Lauren ParkesOver the past year, several notable research studies have shed light on some of the biological influences that contribute to anorexia, and have pointed the way to potential new treatment approaches and underscored the fact that this and other eating disorders may be more common than we may think. As much as I have wanted to cover this topic for Mom Psych, the task seemed to require someone who knows a lot more about it than I do—and today’s guest blogger does. Lauren Parkes, the niece of dear friends in Australia, is very intimately acquainted with the challenges of living with an eating disorder. We are privileged that she is willing to share her experience with us in the following post.

___________________________________________

Last week was mental health week, and I wanted to do something to raise awareness about something really important, but I was scared of what people would say. In fact, I was so scared of this that I changed schools, changed my name. I retracted from the social sphere because I wanted to disappear; to not be judged. I hoped I’d find happiness in places where traces of me did not exist. I wanted to get smaller and smaller until I stopped stealing oxygen from the rest of the population, to suffer through this thought-pattern in silence.

But I know now that that doesn’t help anyone; it means I went through this for nothing, which in retrospect I don’t believe to be true. Now I’m tired of denying I have suffered from acute anorexia for the last year, and lesser so in the years leading up to it, in fear of seeming whiny and attention-seeking (when I’d much rather dig a hole and hide in it). Why? Because it’s just making people continuously think—just as the media suggests—that living the way I and other anorexics do is okay. Normal. That we are healthy. I’ve been sick of girls telling me, when at a forced-hospitalisation weight, that I had an enviable figure. Even the nurse that was supposed to be looking after me said she wished she had my problem, whilst she inserted my nasal-gastric tube to pump food into me (I know. Messed. Up.)
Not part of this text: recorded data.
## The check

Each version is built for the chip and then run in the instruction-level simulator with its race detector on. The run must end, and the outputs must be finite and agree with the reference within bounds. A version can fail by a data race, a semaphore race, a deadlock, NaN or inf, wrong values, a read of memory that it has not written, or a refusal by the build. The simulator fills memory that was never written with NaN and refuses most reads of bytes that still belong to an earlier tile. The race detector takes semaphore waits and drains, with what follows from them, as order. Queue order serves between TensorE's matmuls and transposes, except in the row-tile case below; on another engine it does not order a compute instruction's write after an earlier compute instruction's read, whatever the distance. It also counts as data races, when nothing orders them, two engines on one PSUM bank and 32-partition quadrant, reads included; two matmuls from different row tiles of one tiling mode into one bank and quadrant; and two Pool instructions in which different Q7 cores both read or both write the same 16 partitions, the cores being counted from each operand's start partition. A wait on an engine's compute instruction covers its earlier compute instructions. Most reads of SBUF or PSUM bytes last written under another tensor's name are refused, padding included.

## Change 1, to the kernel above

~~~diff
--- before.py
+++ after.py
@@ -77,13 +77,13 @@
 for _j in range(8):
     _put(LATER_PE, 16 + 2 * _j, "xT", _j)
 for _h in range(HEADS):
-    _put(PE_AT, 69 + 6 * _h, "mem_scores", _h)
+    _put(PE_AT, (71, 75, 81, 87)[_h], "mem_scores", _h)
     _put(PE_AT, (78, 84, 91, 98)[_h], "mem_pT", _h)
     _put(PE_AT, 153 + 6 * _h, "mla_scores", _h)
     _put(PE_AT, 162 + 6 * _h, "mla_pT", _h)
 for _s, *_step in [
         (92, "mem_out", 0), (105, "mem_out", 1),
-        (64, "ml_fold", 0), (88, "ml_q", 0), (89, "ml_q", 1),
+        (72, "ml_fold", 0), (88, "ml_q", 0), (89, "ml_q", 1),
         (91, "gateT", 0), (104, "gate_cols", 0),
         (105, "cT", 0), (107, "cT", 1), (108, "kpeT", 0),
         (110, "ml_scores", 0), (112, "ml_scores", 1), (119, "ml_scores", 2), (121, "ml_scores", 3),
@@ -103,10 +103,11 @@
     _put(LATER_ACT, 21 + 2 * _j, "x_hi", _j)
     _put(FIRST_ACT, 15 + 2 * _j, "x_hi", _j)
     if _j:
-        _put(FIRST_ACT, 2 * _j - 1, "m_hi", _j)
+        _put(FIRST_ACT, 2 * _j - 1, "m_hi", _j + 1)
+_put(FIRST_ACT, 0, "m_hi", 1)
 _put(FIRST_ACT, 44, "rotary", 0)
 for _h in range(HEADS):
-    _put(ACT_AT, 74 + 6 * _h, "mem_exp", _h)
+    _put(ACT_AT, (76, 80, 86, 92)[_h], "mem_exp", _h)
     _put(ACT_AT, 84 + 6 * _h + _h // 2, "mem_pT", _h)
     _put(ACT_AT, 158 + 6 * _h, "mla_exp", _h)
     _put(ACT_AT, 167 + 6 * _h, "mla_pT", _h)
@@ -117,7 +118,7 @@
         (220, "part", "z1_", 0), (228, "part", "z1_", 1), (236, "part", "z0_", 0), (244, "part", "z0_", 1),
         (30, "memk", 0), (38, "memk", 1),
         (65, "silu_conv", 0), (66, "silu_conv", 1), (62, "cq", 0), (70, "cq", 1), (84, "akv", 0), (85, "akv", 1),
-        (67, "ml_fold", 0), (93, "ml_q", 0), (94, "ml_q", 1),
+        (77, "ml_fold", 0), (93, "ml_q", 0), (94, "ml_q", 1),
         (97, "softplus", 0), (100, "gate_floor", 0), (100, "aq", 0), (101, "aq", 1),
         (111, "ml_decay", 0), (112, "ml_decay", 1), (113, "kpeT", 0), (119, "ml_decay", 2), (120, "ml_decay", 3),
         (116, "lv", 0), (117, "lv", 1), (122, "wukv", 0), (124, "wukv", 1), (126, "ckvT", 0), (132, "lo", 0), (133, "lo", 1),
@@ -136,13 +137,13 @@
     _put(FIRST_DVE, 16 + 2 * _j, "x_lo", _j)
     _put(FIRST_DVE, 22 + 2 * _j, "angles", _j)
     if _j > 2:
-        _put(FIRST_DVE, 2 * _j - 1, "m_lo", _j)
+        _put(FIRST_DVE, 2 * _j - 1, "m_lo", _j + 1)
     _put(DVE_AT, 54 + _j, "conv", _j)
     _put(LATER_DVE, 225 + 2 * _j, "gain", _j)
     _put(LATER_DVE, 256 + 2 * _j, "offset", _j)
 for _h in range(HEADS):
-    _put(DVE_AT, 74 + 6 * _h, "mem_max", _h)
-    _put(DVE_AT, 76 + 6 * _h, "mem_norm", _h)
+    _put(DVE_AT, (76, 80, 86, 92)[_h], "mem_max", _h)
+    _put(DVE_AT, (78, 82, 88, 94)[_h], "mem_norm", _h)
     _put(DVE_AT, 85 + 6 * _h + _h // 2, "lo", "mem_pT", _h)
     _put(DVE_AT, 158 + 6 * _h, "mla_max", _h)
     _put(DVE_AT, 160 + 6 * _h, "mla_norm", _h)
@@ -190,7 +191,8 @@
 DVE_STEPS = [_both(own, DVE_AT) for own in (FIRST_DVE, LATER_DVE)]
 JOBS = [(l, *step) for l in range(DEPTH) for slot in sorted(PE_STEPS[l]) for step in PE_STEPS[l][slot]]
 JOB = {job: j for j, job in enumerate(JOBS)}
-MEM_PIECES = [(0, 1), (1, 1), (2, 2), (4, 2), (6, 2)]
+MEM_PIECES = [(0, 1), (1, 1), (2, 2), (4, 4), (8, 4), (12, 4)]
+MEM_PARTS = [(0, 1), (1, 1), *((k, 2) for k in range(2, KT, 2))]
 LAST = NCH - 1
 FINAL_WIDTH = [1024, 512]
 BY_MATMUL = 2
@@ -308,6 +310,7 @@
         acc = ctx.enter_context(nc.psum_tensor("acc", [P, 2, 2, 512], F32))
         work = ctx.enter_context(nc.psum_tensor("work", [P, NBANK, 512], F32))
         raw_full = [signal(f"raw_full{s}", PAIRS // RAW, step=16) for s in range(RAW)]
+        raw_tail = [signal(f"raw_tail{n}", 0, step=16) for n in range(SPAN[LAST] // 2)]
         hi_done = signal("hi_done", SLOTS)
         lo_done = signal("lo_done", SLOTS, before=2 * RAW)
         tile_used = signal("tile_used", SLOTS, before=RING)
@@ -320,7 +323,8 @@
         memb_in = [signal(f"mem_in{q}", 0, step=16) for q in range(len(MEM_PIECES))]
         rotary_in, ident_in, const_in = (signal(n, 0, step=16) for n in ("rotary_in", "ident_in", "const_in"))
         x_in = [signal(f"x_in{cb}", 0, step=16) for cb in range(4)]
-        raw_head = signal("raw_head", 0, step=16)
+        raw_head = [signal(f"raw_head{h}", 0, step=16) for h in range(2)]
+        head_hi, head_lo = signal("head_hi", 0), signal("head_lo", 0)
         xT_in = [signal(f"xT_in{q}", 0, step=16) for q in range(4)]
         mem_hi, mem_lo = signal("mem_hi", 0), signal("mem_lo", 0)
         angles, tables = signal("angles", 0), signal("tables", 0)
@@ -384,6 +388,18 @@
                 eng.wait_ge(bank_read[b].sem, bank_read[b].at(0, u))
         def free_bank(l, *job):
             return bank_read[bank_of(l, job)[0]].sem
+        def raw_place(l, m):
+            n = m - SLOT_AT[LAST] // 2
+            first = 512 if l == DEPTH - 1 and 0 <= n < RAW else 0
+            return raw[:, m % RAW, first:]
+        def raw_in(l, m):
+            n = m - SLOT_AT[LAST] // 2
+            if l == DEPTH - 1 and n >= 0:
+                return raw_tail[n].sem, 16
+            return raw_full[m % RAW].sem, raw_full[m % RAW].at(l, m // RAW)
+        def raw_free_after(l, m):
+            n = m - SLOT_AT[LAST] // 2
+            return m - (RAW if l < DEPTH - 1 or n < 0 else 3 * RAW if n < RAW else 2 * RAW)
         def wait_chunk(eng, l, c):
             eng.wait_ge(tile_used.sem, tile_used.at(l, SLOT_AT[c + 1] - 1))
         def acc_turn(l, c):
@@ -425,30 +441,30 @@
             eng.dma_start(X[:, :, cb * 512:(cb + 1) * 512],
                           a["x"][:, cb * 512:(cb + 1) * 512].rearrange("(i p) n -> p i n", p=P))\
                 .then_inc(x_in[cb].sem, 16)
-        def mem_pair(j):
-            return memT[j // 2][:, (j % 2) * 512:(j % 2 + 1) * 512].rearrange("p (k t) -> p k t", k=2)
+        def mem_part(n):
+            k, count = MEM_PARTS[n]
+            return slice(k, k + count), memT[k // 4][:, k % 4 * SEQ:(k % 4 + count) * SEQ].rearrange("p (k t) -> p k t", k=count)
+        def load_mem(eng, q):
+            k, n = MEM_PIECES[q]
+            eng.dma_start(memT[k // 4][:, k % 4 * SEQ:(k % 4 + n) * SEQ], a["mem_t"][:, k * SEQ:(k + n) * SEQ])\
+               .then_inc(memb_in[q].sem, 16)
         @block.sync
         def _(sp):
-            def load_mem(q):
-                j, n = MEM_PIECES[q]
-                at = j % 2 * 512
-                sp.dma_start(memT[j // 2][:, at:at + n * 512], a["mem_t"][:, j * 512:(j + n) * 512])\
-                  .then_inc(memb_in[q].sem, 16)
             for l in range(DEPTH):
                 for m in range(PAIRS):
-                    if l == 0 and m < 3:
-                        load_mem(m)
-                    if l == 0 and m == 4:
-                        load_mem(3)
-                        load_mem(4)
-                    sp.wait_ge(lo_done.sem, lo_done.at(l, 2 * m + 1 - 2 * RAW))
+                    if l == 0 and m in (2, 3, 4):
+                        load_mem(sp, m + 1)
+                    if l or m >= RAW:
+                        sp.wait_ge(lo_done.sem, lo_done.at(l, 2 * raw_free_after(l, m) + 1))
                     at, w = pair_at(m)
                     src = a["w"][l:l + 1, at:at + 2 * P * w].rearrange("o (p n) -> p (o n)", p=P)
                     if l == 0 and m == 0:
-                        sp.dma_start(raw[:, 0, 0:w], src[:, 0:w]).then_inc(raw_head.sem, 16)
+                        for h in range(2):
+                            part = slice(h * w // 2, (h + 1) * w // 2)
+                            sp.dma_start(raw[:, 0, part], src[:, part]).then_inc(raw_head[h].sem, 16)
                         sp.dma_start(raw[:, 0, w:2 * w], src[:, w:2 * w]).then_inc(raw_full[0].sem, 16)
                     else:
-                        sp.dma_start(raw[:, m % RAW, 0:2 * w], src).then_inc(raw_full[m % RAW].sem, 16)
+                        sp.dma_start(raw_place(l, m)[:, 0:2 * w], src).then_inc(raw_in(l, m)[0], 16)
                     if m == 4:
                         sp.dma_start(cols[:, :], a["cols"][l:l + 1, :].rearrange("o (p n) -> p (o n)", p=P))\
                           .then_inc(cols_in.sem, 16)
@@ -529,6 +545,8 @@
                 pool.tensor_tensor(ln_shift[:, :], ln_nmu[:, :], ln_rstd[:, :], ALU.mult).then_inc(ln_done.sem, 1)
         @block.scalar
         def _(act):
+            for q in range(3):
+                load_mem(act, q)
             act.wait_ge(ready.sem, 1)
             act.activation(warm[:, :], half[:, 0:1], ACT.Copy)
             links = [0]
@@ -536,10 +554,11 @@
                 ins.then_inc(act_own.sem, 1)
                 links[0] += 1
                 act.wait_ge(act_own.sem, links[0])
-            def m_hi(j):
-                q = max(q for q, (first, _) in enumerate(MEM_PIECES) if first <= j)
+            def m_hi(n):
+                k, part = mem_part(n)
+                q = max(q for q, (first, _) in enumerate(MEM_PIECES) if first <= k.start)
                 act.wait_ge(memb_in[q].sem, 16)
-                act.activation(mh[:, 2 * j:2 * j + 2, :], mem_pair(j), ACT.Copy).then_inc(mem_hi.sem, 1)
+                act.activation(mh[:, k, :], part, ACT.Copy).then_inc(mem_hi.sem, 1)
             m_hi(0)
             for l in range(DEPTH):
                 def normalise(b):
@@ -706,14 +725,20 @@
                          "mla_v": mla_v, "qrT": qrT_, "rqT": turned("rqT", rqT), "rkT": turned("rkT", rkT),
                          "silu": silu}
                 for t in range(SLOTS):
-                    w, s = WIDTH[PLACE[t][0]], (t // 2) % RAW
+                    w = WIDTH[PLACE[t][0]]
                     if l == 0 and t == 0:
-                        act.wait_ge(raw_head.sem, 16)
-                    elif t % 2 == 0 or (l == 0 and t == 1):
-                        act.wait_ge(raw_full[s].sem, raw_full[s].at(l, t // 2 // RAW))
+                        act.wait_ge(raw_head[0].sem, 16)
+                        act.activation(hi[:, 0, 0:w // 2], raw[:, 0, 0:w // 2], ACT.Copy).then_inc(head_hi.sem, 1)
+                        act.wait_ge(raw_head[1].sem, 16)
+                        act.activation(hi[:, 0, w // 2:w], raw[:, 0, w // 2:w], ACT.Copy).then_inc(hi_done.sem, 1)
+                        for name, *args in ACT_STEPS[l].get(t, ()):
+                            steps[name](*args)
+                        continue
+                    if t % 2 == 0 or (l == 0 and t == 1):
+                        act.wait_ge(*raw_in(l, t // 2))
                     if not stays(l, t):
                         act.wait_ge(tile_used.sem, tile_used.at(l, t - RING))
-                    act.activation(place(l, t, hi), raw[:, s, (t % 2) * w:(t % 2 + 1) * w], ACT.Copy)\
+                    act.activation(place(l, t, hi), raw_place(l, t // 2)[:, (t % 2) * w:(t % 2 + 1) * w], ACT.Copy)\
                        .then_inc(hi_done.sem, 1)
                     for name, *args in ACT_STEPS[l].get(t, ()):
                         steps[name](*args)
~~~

I have to say something because it’s just not okay for people to want to live the way myself and other sufferers do in order to achieve a “look.” Society will give up everything for aesthetic, and its so sad that we get pulled into this whirlpool of self-worth being connected to numbers on scales or the reflection in the mirror. Type in “how to” into Google and you get the suggestion: “How to be anorexic.” Perhaps a year or so ago I would have clicked on this, like so many insecure people in pursuit of confidence in their physical selves as a means to attain inner-confidence, when confidence is the last thing anorexia gives you.
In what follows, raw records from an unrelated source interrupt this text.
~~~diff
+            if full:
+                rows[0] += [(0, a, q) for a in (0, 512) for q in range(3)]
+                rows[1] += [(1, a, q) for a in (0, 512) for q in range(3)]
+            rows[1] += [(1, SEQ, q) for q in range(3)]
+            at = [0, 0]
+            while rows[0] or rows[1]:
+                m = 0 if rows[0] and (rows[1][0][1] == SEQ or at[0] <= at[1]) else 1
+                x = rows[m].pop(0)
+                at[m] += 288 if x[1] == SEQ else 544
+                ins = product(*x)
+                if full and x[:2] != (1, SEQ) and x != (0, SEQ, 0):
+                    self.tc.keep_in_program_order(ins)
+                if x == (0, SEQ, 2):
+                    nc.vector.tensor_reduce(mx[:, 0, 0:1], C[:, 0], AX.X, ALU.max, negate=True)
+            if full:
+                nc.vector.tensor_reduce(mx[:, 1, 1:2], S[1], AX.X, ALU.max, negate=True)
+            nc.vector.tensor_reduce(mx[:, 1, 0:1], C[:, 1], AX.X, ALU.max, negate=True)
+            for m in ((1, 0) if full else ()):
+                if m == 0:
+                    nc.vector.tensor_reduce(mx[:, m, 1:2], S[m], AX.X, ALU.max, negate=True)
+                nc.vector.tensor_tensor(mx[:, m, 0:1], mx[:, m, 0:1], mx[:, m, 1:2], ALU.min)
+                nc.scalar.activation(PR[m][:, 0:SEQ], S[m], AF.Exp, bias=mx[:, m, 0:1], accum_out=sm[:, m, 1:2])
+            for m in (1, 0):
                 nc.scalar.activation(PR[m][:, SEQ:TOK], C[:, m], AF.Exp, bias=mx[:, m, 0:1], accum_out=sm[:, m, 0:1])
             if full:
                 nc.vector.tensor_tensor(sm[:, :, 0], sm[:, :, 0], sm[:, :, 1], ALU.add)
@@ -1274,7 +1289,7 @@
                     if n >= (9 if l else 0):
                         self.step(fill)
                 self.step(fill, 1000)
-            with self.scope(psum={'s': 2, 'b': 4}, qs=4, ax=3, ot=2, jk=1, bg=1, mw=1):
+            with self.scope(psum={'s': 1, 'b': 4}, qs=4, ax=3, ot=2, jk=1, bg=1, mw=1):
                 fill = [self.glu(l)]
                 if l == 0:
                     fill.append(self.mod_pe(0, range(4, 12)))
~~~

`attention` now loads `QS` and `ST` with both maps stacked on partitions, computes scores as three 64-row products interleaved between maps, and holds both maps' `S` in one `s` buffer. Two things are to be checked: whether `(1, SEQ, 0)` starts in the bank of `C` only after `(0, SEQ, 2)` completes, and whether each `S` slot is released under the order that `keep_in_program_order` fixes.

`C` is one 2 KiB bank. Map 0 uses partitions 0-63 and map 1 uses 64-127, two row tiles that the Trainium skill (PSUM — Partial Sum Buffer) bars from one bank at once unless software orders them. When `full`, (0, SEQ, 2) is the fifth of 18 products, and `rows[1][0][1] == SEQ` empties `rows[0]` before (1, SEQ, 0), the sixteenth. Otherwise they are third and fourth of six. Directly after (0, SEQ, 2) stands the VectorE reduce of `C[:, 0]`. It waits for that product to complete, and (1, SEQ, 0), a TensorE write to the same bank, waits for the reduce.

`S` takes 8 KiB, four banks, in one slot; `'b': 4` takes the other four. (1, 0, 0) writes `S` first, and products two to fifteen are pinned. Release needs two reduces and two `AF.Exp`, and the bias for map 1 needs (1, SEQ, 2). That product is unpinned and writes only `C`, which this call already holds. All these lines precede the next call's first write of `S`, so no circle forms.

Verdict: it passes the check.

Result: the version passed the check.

People who haven’t suffered from this illness will have trouble grasping that this isn’t about weight and food at all (that’s the result, not the cause), and furthermore that it isn’t a choice. I got it without wanting it, and it took me to hospital and psychiatric wards and back to realise something important that the world never teaches enough. Firstly: skinny isn’t all it’s made out to be. I was turned down jobs, told to eat a bigger breakfast from strangers, and even had someone spit at me when she drove past, yelling “EAT SOMETHING.” I broke down and cried, a heap of bones on the sidewalk, wanting nothing but to be accepted.

Secondly: Measurements, food-management, exercise or anything that’s abused to create a physical manifestation of how fragile you may feel inside (cuts, muscles, bones—take your pick); they’re not adequate means of finding content in oneself, nor is it a coping mechanism that delivers lasting comfort or sense of control. In fact, comfort and control are what it takes away from you, amongst countless other things. Achieving something physically does not awaken a self-contentedness that you never developed previously. If you don’t feel happy within yourself NOW, that’s the issue that needs dealing with, because trying to reinvent yourself physically or how you appear socially, is a separate matter—you’ll still be the same unhappy person on the inside.

I learnt that the hard way. Anorexia persists because whilst you still have variables in your life that can be more restricted and controlled, there is still hope in personal perfection. Perfection = supposed peace.

But in reality there are no montages, no gallant orchestra soundtracks, or video-edited camera pans that magically come together and form this moment when perfection is reached, to make you feel confident and strong. So you keep going, and going, and the mindset becomes exponentially perverted and deceived from the malnourished state of your brain, so that you lose sight of everything else. I did. All because I couldn’t deal with insecurity and because I lacked the resilience to tackle the everyday obstacles that life catapulted towards me. I couldn’t muster the courage to do anything but determine my worth by how people treated/mistreated me, what they said/didn’t say about me, when everything could have been different if I had learnt that your worth is only determined by YOU. That is the only steadfast sense of self-worth that remains a lifetime; mere comments that people say from day to day will change like the wind, and will leave you feeling like you have no concrete identity. But it’s there.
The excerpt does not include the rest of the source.